Forrester Analyst Tracy Woo thinks it was time for a change. “Selipsky’s departure is unsurprising. AWS has seen slower growth under his tenure. The generative AI movement caught AWS flat-footed, placing them at third in AI among the hyperscalers — unfamiliar territory for AWS,” she said.

Ray Wang, founder and principal analyst at Constellation Research, agrees the timing is right, even though Selipsky played a key role in keeping AWS stable during Jassy’s transition from AWS CEO to CEO of the whole company.

“The current morale has not been the best, and customers’ expectations remain high as we enter an Age of AI. This sets Matt Garman up to be in a good place to take AWS to the next level,” Wang told TechCrunch.

Garman must deal with a market perception that AWS is behind Microsoft and Google in generative AI. AWS has stayed steady at around 33% market share over the years, while Azure has continued to creep up, reaching 25% in the most recent quarter, up 4 percentage points since the end of 2021, per Synergy Research. This is due in part to Microsoft’s speed in capturing the AI technology wave, driven by strategic investments and acquisitions such as OpenAI and Inflection AI.

Garman will be judged on how he steers the company through these changing market dynamics, says Rudina Seseri, founder and managing partner at Glasswing Ventures. “AWS has long dominated market share in the cloud market share, but Garman is entering the position with a few unique challenges,” Seseri told TechCrunch.

“Additionally, the end of egress fees means cloud platforms will need to build stronger product ecosystems in order to retain customers and remain competitive beyond price,” she said.

The question is should AWS be competing directly with Google and Microsoft at the large language model level, or should they play more to their pure infrastructure and platform strengths? Forrester analyst Lee Sustar thinks that’s AWS’s big strategic question right now.

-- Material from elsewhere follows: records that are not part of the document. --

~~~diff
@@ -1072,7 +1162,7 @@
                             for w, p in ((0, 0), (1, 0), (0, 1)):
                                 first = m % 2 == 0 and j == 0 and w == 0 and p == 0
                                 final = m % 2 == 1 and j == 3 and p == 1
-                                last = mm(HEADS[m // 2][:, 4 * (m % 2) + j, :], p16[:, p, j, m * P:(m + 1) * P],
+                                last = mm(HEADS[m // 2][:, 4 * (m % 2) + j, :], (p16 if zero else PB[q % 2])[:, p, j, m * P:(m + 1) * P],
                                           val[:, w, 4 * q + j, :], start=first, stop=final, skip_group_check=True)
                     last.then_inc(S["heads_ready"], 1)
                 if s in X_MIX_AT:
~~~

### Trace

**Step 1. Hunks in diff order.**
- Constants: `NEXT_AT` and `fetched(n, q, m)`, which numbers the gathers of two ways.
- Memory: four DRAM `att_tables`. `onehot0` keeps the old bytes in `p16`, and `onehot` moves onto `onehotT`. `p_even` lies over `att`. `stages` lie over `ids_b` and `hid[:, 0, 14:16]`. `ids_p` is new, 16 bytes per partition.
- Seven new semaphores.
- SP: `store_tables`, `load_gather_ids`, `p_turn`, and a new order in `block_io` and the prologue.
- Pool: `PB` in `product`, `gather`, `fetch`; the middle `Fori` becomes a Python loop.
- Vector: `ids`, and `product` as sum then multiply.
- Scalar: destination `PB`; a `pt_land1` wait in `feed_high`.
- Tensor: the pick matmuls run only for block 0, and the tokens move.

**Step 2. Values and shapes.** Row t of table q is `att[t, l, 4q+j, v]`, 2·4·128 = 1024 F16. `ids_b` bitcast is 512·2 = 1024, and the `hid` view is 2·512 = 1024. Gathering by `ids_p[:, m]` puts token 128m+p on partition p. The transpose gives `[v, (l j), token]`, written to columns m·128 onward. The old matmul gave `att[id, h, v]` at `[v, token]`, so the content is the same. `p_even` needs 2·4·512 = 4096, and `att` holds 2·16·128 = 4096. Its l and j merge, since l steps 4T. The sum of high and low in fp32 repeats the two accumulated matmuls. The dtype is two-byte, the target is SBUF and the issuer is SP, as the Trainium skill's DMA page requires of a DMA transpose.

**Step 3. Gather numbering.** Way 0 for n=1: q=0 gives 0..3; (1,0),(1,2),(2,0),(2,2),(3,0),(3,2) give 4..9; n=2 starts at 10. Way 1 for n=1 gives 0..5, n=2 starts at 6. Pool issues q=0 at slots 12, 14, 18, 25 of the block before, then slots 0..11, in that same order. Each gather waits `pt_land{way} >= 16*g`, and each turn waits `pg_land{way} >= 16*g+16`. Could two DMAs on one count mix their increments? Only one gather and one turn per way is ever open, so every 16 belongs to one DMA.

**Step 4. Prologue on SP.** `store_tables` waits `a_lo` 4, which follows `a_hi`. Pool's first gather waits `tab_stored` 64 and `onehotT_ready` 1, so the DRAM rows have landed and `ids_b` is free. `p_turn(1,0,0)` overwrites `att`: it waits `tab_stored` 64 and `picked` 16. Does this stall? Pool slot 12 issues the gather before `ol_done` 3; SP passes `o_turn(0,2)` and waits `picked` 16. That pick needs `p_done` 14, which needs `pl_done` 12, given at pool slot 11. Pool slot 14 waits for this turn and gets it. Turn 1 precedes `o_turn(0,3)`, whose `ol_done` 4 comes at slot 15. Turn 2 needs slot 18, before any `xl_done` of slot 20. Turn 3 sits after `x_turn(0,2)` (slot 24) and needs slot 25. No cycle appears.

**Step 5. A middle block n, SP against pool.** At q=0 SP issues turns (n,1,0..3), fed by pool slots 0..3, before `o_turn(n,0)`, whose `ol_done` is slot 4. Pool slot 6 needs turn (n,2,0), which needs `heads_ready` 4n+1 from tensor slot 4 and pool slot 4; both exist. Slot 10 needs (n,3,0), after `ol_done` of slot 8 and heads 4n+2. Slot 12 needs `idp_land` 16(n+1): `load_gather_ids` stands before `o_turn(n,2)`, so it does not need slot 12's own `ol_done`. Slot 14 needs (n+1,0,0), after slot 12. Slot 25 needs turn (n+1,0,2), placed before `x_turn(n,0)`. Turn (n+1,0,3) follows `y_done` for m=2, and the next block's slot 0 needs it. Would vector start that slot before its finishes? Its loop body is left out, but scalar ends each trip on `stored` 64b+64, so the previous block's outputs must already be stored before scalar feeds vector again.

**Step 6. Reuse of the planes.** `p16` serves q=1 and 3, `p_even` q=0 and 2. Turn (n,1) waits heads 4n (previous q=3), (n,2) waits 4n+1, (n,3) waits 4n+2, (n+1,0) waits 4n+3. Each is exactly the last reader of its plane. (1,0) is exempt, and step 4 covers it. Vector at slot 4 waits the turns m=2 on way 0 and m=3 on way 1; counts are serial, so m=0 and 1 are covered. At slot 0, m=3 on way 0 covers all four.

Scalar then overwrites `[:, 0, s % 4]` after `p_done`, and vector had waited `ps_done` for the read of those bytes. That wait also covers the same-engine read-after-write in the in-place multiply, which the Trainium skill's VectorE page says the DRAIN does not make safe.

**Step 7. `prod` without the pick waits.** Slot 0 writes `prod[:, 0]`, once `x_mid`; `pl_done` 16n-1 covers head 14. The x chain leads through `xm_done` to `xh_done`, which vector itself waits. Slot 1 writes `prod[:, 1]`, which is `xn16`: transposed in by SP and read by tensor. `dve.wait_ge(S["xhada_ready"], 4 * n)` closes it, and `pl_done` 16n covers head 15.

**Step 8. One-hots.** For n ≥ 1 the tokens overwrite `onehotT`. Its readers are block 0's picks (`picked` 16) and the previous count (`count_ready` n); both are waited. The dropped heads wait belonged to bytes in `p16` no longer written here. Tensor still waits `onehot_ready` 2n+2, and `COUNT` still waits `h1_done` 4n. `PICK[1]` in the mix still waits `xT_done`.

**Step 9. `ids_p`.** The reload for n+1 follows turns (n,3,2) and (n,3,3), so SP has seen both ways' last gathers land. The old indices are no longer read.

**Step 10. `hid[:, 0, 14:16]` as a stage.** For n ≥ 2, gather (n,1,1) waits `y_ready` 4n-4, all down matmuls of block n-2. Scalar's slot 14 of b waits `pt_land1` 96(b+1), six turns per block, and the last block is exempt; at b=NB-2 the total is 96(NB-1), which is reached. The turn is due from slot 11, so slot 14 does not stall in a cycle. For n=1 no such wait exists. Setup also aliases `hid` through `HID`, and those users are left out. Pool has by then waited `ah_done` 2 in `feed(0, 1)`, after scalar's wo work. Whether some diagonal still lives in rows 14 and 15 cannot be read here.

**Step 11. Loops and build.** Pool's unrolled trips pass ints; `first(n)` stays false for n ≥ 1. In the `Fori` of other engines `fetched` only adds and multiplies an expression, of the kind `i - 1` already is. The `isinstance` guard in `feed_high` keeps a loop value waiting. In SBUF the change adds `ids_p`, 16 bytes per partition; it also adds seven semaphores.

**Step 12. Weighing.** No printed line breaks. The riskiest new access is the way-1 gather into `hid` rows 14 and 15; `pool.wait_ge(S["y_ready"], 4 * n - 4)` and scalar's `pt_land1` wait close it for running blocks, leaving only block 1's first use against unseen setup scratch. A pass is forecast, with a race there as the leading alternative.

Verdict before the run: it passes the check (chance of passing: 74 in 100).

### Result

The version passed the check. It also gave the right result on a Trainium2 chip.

“AWS remains the market share leader by a long way, but the Microsoft/OpenAI combination has given Azure the initiative on bringing to market AI services as well as AI-infused versions of existing services. That poses a strategic question for AWS — do they mimic Azure’s approach by moving up the technology stack or stick with the ‘go build it’ approach that’s been so successful,” Sustar said.

IDC analyst Rick Villars, perhaps providing an answer for Sustar’s question, sees building a data infrastructure as the way for the company to go. In fact, the table may have been set for such an approach with the release of Amazon Bedrock last year.

“Data is what I think is the next big workload discussion that companies are going to have — like they had to do ERP in the 90s, e-commerce in the 2000s and later mobile. This is the next big big investment,” he said, and he thinks AWS is in a good position to go after that market with Garman at the helm.